True Grind Systems
Where Athletes Level Up
After the initial assessment, Step 2 of the Journey begins with our Movement Optimization Training (M.O.T.) program.
The Surface Level
The primary focus of this 4 week training block is to establish the proper movement patterns and begin to develop a technical foundation for powerful quality movement.
“Before we hand you keys to a Ferrari, you must go through Driver’s Ed.”
That’s what MOT was built to be – an educational training program geared to prepare each athlete for the highly complex, heavy resisted exercises that will be sure to follow. This program will enhance the athlete’s motor skills and correct dysfunctional movement. We do this by immersing them in a wide range of exercise variations where they will learn the in’s and out’s of each movement.
We broke down the human movements into eight categories:
Breath/Brace – Squat – Hinge – Lunge – Push – Pull – Carry – Rotate
The athletes start off doing high reps with zero, or very light weight, focusing on mastering the basic movement of each category. For example, with the “Squat” category we do a simple bodyweight squat patterning exercise, for “Push” we do basic push-ups, “Lunge” is a bodyweight forward lunge, and so on.

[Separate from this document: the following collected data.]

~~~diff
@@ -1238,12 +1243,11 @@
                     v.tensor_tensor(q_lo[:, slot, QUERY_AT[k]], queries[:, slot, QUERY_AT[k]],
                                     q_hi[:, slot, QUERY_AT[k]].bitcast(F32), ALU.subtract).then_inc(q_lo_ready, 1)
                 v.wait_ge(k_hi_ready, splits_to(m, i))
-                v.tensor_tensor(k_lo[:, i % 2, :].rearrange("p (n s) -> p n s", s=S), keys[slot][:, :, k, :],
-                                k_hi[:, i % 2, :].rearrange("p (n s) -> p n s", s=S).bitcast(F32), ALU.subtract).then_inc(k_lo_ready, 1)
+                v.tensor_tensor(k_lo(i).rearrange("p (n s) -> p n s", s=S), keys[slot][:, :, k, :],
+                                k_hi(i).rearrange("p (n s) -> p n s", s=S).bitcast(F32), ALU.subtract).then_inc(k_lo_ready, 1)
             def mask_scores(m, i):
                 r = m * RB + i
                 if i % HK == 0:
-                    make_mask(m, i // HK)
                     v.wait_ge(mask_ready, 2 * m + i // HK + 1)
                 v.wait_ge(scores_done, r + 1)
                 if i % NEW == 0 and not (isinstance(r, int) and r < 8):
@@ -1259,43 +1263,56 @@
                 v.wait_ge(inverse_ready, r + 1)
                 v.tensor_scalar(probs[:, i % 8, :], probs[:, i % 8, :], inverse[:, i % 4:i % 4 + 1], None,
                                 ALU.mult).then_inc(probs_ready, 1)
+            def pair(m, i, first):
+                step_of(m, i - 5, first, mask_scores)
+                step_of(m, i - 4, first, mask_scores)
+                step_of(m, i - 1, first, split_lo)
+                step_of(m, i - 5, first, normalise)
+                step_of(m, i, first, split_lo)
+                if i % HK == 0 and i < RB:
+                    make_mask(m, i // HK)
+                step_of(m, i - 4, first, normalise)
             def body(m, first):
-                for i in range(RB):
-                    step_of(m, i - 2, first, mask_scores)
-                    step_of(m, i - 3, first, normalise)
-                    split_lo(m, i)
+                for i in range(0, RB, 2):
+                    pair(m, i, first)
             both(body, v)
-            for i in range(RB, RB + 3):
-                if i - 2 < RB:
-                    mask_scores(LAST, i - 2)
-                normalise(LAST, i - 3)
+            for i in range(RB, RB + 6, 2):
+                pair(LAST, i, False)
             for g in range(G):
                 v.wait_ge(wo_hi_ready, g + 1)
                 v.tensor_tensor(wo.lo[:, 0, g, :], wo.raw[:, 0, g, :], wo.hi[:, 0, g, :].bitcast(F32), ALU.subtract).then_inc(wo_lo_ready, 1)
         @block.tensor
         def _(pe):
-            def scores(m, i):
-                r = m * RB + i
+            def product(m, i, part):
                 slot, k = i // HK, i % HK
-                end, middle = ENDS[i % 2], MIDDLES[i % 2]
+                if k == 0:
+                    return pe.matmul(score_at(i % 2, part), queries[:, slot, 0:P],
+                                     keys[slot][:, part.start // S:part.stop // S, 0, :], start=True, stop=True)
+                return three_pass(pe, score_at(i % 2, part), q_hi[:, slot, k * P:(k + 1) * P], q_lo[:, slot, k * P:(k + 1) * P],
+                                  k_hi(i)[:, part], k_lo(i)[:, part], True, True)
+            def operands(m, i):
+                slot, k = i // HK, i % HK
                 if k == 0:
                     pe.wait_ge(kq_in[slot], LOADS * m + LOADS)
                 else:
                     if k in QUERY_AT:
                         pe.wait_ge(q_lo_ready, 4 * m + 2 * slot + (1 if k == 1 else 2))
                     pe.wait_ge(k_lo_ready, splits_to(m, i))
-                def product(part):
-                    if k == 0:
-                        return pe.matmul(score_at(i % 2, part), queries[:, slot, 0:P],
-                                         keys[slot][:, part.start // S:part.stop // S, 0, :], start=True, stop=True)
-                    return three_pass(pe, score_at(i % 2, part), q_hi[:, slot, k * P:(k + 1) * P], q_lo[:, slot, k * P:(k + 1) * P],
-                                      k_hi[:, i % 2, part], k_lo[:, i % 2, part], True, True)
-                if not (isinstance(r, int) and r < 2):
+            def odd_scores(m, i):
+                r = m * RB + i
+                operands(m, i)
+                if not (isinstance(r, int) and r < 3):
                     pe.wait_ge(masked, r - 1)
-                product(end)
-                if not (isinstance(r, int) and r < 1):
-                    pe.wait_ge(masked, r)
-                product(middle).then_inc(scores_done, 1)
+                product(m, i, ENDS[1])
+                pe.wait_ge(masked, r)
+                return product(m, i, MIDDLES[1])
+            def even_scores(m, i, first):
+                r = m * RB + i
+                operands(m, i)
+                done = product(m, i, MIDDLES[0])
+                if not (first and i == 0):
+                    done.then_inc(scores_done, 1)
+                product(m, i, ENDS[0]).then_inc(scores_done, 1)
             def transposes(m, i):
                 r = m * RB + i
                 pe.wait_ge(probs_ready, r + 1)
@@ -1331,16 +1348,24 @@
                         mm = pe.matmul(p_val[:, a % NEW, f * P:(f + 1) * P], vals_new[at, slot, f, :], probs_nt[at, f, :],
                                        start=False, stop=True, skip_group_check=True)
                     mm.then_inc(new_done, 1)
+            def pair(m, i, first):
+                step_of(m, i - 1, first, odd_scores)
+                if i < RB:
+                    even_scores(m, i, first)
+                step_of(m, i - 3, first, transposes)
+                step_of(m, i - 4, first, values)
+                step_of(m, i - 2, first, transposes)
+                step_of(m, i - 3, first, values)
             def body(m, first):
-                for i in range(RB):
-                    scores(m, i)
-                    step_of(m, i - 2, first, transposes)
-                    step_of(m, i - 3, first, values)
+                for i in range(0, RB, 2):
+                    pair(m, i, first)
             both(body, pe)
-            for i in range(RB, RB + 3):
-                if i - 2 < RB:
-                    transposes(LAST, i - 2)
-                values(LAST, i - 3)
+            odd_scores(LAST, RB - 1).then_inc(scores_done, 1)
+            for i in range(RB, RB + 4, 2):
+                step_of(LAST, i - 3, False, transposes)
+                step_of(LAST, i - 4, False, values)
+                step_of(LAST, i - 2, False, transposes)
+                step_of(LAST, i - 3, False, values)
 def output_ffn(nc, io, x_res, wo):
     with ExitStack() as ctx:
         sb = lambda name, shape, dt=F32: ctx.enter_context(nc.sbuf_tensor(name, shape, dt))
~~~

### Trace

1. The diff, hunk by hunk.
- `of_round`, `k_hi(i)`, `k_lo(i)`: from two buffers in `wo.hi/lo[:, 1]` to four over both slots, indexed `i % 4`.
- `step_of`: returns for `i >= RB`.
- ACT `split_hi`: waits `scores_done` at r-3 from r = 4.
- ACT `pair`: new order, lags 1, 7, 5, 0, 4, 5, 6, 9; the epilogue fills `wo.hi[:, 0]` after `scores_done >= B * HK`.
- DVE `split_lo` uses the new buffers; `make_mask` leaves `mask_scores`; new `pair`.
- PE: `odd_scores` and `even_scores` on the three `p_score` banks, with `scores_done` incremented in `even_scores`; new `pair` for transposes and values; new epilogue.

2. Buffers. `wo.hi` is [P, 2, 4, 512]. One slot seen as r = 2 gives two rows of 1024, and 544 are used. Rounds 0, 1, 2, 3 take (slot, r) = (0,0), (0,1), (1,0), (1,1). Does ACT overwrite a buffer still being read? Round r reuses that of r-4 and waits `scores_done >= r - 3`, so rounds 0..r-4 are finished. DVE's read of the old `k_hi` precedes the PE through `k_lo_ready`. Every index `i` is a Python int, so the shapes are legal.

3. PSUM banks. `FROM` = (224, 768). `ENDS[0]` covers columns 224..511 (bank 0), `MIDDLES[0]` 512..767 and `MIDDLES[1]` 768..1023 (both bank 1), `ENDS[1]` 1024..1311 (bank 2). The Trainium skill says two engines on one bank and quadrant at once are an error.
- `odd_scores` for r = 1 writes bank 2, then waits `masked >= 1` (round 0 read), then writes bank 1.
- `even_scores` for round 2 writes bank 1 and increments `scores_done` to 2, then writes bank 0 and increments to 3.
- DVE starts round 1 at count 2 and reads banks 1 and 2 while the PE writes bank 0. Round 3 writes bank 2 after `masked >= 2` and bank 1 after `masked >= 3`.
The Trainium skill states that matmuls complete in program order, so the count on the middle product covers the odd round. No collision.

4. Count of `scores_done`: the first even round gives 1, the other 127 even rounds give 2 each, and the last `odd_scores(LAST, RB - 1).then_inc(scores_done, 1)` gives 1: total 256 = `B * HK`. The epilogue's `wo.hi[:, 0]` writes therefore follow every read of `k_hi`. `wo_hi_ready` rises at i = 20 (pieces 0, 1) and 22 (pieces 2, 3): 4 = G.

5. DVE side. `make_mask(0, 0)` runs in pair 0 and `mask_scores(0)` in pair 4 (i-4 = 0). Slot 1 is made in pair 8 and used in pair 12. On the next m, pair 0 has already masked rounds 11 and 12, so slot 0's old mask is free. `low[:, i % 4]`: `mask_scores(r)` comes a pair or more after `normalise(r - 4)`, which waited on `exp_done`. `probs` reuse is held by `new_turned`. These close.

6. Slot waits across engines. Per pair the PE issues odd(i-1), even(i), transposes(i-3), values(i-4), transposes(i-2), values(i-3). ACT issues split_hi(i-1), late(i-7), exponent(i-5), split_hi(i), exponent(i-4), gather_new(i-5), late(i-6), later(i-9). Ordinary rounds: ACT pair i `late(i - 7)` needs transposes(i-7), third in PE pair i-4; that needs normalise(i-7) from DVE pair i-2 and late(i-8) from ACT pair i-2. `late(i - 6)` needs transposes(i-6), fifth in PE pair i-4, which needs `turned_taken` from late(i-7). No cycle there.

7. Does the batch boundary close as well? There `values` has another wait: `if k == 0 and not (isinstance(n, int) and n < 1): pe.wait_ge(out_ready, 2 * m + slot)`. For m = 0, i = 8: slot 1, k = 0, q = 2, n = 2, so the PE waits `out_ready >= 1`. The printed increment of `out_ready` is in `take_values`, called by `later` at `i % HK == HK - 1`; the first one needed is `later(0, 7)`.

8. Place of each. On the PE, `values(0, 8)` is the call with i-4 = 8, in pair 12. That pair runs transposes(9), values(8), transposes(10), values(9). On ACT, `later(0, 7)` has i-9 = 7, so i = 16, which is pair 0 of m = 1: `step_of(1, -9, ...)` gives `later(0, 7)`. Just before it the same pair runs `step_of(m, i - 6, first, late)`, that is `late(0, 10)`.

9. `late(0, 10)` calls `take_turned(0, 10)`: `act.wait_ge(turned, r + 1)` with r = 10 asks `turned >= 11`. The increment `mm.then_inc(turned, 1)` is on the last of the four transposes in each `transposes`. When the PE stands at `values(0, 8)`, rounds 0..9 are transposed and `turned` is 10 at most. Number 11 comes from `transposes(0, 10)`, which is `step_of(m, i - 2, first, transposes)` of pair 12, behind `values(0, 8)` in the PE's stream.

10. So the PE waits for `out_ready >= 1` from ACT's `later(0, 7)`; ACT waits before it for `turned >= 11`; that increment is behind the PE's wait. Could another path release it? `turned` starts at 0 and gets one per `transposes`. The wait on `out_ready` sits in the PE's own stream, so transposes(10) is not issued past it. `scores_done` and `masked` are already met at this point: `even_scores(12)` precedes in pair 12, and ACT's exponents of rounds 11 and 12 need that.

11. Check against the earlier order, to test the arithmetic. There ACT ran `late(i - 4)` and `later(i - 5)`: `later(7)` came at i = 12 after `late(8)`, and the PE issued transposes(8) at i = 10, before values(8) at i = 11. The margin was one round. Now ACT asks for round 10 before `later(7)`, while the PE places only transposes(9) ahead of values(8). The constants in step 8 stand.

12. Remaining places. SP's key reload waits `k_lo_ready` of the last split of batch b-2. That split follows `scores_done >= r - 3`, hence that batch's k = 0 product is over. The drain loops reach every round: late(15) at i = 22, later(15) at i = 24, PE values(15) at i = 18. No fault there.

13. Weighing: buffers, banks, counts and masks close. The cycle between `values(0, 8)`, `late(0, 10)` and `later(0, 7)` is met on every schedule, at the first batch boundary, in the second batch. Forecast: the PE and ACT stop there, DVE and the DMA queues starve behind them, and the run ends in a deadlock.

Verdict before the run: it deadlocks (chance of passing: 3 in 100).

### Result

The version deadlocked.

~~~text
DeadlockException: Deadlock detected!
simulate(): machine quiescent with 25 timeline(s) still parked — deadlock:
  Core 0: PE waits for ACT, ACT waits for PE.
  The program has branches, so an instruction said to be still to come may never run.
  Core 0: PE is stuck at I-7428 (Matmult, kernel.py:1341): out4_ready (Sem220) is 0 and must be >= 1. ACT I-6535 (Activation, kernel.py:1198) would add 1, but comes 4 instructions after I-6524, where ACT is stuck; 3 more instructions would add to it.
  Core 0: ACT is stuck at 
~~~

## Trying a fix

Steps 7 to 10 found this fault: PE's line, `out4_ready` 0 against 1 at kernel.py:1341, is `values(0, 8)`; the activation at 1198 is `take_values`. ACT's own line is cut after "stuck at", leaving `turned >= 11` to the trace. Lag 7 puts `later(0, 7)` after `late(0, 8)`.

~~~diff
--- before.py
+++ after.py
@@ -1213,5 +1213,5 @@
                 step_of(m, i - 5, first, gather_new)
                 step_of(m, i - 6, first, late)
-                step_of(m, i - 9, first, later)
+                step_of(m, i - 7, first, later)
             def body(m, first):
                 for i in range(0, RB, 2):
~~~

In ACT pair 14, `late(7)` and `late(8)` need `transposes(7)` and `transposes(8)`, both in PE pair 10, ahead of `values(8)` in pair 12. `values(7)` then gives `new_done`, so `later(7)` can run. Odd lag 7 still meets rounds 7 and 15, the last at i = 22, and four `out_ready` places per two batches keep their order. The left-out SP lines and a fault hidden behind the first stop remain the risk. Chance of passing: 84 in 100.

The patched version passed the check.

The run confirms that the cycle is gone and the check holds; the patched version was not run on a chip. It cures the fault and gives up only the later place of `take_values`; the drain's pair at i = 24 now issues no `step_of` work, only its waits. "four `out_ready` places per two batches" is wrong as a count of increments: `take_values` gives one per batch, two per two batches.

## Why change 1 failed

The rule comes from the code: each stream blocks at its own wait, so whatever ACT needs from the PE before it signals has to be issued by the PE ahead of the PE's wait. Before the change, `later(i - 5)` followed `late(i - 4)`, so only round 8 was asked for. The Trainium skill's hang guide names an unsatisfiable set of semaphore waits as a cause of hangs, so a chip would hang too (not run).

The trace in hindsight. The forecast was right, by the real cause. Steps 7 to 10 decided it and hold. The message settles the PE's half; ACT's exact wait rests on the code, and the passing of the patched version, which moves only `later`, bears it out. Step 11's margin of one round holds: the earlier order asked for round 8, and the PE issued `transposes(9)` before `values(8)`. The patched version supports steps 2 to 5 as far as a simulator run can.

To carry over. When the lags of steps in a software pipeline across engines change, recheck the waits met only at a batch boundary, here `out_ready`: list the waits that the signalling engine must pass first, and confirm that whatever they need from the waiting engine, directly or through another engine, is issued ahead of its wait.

Each workout consists of different exercises with the complexity and resistance progressively increasing each training session. So, going back to the “Squat” category – after the initial patterning exercise, we might move to a lightly resisted goblet squat, then to a lateral squat, and finally a single leg squat.
The Deeper Level
Throughout the years of administering M.O.T., we have realized that this practical program has many more benefits than just teaching each athlete how to properly move and exercise.
Continuation of the Assessment
Our assessment is extremely comprehensive but it is impossible to paint the complete picture of each athlete during the 60-90 minutes it takes to complete. M.O.T. gives us the ability to continue assessing each athlete as they move through the program. A small detail that was not picked up during the assessment will more than likely appear during this extensive program.
Build Coach/Athlete Relationship
Building a relationship with every one of our athletes is very important to us. Getting to know them on a higher level and learning more about them will instill trust and commitment on both sides. We understand for a young, inexperienced, athlete the gym can be an intimidating and scary place full of the unknown. MOT eases this feeling by assigning a coach to be by their side during the entire workout. No athletes are ever just thrown into the lion’s den and expected to succeed.
Communication is key to any relationship. During MOT, the athletes will learn all of our cues to correct specific movement flaws. For most corrections, there are multiple cues that mean the same thing; so we will learn which cue the athlete understands and responds best to. This phase will also give us the ability to explain our high standards for movement quality, teach the athletes how to read the programs and the names of key exercises.
No Debilitating Soreness
Because MOT utilizes low resistance with high repetitions, muscle tissue does not get broken down on a high level. Sure, an athlete might get sore from engaging specific muscles that havent been working for a while. However, they will NOT be at an elevated risk of injury or see a significant drop in performance due to an overwhelming amount of soreness. This plays a huge role when athletes start training in the middle of their season. MOT will mitigate the body’s shock from entering an intense program and allow athletes to start any time of the year.
M.O.T. is designed to correct, revise, and upgrade the way the body moves. This foundational phase provides a unique variation of training. The athlete will momentarily step away from the repetitiveness of their sport specific movements and focus on restoring primitive movement patterns.
This phase will assist in muscle recovery from the grueling season, enhance motor skills, correct dysfunctional movement, reduce the risk of injury and lay the foundation to build powerful strength upon.